The use of "strong convex QP replacement during the backward pass" to handle discontinuities caused by parameters on the LP LHS is an effective but non-rigorous engineering trick. A more systematic analysis of the relationship between the introduced bias and the original LP solution is needed.
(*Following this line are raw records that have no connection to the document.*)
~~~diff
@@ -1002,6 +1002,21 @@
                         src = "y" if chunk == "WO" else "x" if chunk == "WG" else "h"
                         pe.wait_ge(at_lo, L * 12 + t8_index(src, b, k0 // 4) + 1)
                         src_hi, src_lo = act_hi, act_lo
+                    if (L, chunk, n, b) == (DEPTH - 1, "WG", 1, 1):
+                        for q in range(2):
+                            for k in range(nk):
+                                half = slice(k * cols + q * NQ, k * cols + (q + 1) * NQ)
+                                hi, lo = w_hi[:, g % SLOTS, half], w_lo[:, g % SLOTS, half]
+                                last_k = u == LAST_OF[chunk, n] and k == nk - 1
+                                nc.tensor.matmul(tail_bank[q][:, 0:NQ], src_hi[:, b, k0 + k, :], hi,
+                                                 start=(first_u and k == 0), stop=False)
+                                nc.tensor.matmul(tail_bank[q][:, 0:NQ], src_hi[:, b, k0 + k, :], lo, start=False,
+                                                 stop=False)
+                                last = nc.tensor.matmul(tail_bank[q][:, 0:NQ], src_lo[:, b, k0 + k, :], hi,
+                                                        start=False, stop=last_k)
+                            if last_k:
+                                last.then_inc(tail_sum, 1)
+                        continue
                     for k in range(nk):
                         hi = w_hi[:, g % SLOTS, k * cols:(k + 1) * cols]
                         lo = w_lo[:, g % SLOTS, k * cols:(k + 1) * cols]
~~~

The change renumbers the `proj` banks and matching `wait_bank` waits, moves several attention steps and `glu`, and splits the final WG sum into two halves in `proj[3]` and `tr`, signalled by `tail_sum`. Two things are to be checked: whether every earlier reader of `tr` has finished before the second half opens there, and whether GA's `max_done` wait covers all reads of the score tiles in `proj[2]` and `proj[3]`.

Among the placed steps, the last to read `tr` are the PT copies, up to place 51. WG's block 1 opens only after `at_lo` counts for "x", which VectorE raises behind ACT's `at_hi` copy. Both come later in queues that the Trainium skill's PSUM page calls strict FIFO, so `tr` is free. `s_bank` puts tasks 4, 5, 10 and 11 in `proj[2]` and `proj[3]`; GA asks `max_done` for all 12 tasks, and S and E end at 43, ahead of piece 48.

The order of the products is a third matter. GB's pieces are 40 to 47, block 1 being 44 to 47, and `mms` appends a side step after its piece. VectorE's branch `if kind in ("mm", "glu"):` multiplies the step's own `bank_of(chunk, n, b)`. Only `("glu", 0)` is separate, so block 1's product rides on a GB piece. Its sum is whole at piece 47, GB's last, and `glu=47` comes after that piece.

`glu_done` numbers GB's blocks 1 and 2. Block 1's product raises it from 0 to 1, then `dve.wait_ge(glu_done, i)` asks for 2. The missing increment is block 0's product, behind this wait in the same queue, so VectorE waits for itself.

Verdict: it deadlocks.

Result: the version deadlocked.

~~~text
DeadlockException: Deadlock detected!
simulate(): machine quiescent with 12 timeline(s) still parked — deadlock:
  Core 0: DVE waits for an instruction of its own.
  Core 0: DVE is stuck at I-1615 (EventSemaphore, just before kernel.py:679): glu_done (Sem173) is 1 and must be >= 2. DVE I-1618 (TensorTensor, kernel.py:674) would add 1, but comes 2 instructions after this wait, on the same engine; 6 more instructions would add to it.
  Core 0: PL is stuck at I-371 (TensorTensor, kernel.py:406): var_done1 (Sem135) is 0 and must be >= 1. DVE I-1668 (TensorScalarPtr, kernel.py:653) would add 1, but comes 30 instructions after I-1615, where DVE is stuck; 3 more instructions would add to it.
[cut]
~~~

vs OptNet / CVXPYlayer (Amos & Kolter; Agrawal et al.): While prior work focused on differentiable layers for convex constraints, this work extends the capability to non-convex logical/MILP-level constraints by leveraging DNF convex hulls and lifted variable methods.
vs MultiplexNet (Hoernle et al.): Unlike MultiplexNet, which handles input-independent global disjunctive constraints and relies on variational inference to "satisfy at least one," this work supports input-dependent rules and guarantees the simultaneous satisfaction of all activated rules while maintaining end-to-end differentiation.
vs Soft penalty / Semantic Loss (Xu et al.; Fischer et al.): Soft penalty methods often fail to guarantee feasibility even on IID data and degrade significantly under OOD conditions; this work uses hard projections to obtain stronger OOD inductive biases.
vs SATNet / LP relaxation (Wilder et al.; Ferber et al.): These methods utilize heuristic convex relaxations that do not guarantee exact satisfaction. This work employs the tightest convex relaxation (the convex hull) alongside simplex vertex solutions to provide mathematical guarantees of exact satisfaction.

Rating¶

Novelty: ⭐⭐⭐⭐⭐ The first to systematically apply the "basic step sequence" from disjunctive programming to differentiable constraint layers in neural networks.
Experimental Thoroughness: ⭐⭐⭐⭐ Covering synthetic and real biological tasks with 5-7 baselines, dual IID/OOD testing, and ablation of basic step sequences. However, task scales are relatively small and restricted to the Julia ecosystem.
Writing Quality: ⭐⭐⭐⭐ Theorems and propositions are well-structured; Figures 1 and 2 effectively convey the geometric intuition of CNF/DNF/lifted projections.
Value: ⭐⭐⭐⭐ High practical value for scientific/engineering scenarios requiring the integration of "hard rules + data-driven" modeling (control, biology, compliance). The open-sourcing of DisjunctiveNet.jl lowers the barrier to adoption.